Mumbai, Sept 19: Union Minister for Textiles, Shankersingh Wagela today said that the Government is making concerted efforts to improve the capacity, productivity and investment in the textile sector, so that it becomes the backnone of the Indian economy.

''The Government is committed to create an enabling and conducive atmoshere for the Indian textile industry to modernize and expand capacities. The various policies and procedures have been streamlined and made more export- friendly to enable them to compete more effectively in the international markets,'' Mr Vaghela said on the occasion of The Cotton Textiles Export Promotion Council's (TEXPROCIL) 52nd annual Export Awards function held here.

Mr Vaghela expressed confidence that the textile industry would continue to grow and play a vital role in creating more employment, enhance per capita income of the large workforce employed in the textile and allied industries, thereby ensuring egalitarian and efficient allocaiton of economic resources. There has been an upsurge of investment in texile sector. There has been an increase in investments in the textile sector during the last two-three years and the investment in the current is estimated to reach USD six billion. The industry is aiming for investments of USD 31 billion by 2010, thereby doubling India's share of the global trade.

''The textile exports are on the path of higher growth. In the first year of quota regime of 2005-06, the textile exports have recorded a robust growth of 22 per cent and have touched a new milestone of USD 17 billion. India's growth in textile exports is led by the ready-made garments and cotton textile segments which together account for nearly 70 per cent of India's textile export basket. The cotton textile exports during the first year of quota free regime such as year 2005-06 have registered a robust growth of about 27 per cent.
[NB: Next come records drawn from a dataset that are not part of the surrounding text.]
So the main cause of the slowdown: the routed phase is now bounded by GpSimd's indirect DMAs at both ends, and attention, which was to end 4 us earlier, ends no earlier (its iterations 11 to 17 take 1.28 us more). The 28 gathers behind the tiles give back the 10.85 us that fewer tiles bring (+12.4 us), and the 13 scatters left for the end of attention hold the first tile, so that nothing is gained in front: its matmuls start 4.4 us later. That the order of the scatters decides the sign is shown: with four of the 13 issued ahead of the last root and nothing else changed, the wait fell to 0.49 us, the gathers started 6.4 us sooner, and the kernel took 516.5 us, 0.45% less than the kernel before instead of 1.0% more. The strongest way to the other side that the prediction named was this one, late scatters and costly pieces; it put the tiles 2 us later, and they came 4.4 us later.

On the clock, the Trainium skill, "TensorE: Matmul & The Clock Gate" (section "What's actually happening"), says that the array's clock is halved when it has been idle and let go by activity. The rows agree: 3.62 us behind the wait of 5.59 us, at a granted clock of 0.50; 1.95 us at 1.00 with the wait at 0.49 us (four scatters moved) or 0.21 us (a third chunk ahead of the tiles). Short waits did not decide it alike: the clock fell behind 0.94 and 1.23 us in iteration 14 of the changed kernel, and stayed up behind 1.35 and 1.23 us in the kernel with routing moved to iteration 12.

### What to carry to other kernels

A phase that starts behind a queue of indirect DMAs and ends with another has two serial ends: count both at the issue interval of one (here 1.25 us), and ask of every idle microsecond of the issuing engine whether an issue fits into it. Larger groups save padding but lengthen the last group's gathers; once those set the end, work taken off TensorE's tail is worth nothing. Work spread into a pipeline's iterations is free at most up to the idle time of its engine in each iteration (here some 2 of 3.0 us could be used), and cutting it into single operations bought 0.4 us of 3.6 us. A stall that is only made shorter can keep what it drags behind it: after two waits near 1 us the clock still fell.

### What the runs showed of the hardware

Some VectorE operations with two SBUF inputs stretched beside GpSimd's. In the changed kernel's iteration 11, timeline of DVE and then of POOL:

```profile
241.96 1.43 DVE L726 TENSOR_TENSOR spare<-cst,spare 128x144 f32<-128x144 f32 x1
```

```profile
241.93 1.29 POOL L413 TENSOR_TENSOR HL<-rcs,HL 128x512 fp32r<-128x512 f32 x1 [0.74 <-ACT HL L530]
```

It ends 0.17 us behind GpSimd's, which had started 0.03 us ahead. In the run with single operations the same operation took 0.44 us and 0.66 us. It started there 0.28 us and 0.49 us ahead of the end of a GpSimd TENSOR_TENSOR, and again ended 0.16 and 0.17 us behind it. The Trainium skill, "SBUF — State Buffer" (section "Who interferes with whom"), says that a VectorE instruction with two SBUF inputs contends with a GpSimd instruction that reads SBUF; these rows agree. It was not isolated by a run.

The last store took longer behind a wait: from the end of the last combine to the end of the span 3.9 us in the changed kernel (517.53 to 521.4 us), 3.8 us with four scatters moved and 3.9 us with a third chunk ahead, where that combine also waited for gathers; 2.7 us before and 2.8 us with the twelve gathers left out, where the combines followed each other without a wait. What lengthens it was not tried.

''The growth in home textile articles is particularly significant as it represents the highest end of textile value chain. It is indeed heartening to note that the exporters are leveraging India's natural advantages in 'cottons' to garner a greater share of the global textile trade,'' Mr Vaghela said.
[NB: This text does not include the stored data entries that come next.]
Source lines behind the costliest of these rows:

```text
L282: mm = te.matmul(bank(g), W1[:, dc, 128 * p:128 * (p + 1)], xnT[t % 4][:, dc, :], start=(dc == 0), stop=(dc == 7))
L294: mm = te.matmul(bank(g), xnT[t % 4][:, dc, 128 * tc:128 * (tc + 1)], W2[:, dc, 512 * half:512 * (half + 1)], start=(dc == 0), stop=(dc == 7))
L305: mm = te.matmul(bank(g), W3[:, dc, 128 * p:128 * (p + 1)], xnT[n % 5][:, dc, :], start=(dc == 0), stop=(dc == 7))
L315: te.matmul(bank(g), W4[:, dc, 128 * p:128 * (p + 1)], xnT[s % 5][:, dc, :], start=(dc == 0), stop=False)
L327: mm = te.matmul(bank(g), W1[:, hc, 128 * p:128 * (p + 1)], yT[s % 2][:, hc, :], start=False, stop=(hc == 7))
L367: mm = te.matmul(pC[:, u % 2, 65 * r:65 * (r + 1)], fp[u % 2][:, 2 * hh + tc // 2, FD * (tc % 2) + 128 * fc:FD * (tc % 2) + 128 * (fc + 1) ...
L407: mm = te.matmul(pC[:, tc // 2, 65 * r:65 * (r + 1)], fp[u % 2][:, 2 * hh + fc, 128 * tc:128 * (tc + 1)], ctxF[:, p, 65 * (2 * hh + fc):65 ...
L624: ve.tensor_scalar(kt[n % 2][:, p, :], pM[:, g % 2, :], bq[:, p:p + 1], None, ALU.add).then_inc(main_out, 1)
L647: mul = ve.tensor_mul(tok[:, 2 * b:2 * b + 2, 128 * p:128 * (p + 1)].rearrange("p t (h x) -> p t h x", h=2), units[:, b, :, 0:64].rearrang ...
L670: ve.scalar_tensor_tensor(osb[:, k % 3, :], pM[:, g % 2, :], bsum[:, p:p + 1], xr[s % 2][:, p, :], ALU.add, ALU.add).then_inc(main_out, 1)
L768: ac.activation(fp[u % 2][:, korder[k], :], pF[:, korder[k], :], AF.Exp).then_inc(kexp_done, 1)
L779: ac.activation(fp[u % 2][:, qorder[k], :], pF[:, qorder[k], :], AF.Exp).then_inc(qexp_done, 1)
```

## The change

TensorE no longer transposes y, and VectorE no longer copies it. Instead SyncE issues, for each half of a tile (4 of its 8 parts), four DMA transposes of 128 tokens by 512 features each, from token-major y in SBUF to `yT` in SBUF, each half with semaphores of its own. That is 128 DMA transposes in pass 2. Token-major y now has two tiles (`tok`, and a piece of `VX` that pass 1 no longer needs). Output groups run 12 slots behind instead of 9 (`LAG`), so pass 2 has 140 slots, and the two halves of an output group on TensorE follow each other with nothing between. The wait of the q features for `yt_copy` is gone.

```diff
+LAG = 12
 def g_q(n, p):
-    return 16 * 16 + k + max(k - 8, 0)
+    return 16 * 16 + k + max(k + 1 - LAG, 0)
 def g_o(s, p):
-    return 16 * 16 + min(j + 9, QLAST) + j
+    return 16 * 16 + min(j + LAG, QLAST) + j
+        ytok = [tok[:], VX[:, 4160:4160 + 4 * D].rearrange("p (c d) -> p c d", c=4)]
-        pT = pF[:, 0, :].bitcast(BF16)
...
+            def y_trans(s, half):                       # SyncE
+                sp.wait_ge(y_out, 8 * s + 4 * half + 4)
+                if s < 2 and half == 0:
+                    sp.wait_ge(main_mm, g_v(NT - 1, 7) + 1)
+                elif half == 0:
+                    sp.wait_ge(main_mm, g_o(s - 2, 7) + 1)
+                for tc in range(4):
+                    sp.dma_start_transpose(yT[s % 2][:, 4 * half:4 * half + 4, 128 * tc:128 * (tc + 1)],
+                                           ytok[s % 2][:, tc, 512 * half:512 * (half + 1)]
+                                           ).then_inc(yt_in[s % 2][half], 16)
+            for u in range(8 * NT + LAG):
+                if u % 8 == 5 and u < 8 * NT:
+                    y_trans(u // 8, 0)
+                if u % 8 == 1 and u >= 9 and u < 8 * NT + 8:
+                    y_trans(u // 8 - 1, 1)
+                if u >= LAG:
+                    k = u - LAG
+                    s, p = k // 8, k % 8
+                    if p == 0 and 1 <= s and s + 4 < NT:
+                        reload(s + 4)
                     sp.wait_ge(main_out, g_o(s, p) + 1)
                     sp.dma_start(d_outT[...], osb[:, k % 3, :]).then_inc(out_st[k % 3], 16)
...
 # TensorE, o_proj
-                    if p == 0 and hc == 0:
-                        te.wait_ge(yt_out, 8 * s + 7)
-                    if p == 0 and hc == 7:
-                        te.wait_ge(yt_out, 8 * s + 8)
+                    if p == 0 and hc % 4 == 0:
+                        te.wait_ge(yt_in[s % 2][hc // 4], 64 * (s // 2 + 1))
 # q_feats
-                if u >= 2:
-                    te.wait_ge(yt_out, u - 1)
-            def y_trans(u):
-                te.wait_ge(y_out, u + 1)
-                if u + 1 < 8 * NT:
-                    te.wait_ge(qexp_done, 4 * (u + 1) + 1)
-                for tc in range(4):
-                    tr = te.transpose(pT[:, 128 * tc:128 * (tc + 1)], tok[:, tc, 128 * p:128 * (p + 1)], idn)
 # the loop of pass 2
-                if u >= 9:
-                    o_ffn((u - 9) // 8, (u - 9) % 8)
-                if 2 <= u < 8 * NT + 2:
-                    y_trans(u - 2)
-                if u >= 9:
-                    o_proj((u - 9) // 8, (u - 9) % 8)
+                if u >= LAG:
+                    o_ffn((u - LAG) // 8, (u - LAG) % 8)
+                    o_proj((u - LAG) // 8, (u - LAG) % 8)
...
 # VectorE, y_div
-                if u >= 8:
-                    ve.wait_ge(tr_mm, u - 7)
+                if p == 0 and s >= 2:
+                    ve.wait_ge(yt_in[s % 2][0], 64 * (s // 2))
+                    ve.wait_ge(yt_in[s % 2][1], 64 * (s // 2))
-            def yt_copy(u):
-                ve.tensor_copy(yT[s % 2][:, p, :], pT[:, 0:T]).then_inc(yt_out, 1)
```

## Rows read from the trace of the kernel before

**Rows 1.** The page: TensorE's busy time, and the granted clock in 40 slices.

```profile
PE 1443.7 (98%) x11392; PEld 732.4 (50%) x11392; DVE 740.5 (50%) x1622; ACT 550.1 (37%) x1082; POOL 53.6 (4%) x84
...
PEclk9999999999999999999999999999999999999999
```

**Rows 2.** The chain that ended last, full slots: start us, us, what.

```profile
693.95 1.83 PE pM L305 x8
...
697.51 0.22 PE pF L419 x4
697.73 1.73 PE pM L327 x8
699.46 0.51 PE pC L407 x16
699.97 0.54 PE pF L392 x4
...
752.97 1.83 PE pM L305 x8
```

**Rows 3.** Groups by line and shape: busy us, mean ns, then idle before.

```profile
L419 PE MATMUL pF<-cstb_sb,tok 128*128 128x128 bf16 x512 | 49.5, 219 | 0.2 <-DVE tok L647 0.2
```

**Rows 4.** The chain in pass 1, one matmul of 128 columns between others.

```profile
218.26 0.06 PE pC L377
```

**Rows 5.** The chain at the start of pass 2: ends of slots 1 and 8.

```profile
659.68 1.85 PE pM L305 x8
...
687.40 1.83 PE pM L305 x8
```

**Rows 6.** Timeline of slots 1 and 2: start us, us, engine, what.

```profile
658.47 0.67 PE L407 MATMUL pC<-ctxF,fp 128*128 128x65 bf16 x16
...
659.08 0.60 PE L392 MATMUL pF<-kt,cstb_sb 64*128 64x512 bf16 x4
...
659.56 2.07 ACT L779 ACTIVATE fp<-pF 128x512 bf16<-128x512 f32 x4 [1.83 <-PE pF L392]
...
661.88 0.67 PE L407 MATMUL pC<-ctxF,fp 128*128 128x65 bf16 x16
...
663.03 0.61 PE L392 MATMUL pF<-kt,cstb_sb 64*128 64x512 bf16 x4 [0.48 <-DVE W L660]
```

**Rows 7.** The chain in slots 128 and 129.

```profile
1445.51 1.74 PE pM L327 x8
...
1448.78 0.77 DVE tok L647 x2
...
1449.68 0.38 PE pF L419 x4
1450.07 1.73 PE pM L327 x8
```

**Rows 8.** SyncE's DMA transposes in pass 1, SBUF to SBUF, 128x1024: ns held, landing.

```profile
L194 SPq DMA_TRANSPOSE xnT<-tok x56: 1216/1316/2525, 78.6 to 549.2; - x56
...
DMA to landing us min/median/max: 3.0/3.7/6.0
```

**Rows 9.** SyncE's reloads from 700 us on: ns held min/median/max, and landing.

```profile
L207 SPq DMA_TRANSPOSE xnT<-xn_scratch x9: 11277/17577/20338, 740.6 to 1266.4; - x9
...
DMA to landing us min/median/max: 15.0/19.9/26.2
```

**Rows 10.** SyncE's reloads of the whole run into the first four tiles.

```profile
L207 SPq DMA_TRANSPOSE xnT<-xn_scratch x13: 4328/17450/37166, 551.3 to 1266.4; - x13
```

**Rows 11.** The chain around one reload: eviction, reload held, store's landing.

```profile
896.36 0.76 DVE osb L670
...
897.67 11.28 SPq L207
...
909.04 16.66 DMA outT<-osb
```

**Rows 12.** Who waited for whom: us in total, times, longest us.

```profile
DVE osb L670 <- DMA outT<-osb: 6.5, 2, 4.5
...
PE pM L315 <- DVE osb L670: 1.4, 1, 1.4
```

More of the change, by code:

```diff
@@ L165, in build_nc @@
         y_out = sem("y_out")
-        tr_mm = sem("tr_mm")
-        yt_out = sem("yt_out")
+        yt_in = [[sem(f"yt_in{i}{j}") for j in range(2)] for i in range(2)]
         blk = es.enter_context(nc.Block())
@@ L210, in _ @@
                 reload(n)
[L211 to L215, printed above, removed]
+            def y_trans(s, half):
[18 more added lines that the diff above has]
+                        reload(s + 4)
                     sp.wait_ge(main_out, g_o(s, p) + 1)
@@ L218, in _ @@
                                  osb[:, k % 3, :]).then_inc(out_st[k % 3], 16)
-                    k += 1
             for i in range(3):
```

Texprocil's Chairman, Mr B K Patodia said, '' I would be failing in my duty if I do not highlight some of the key policy initiatives that need urgent attention of the Government, if we have to sustain the momentum of our exports.

As the study undertaken by Gherzi Textile Orgainization would reveal, we continue to suffer sizeable cost disadvantages, on account of power and wage costs.There is an urgent need to address these issues. Apart from this, there is also a need to reduce the transaction costs, as it is impacting our competitiveness. In fact, the recent report published on ''Doing Business'' by the International Finance Corporation (IFC), the private sector arm of the World Bank, ranks India 134 out of 175 countries surveyed in terms of ''ease'' of doing business. Its quite clear from this and many other studies that dwelling time at ports, customs, banking, along with licensing procedures should be minimized to reduce costs.

He urged the Textile Minister to announce extension of Technology Upgradation Fund Scheme (TUFS) up to 2012 to co-terminus with the 11th five year plan. Secondly he strongly suggested that imports of all textile machinery should be permitted''duty free'' in line with the practice being followed by all our competitors including Pakistan, Bangladesh, China and Indonesia amongst others. At the same time, we need to encourage indigenous textile machinery manufacturers to expand their capacity by enabling them to bring down their cost of investment. In order to do this, I would suggest that Excise Duty on textile machinery, which is 16 per cent should be reduced to eight per cent. In fact, with the additon of Sales Tax and Octroi, the cumulative incidence of duties works out in excess of 25 per cent, which acts as a deterrent for large-scale investments. We need to take appropriate steps to encourage investments in machinery manufacturing in India to match with the rising demand for fabrics, home textiles and clothing in the coming years.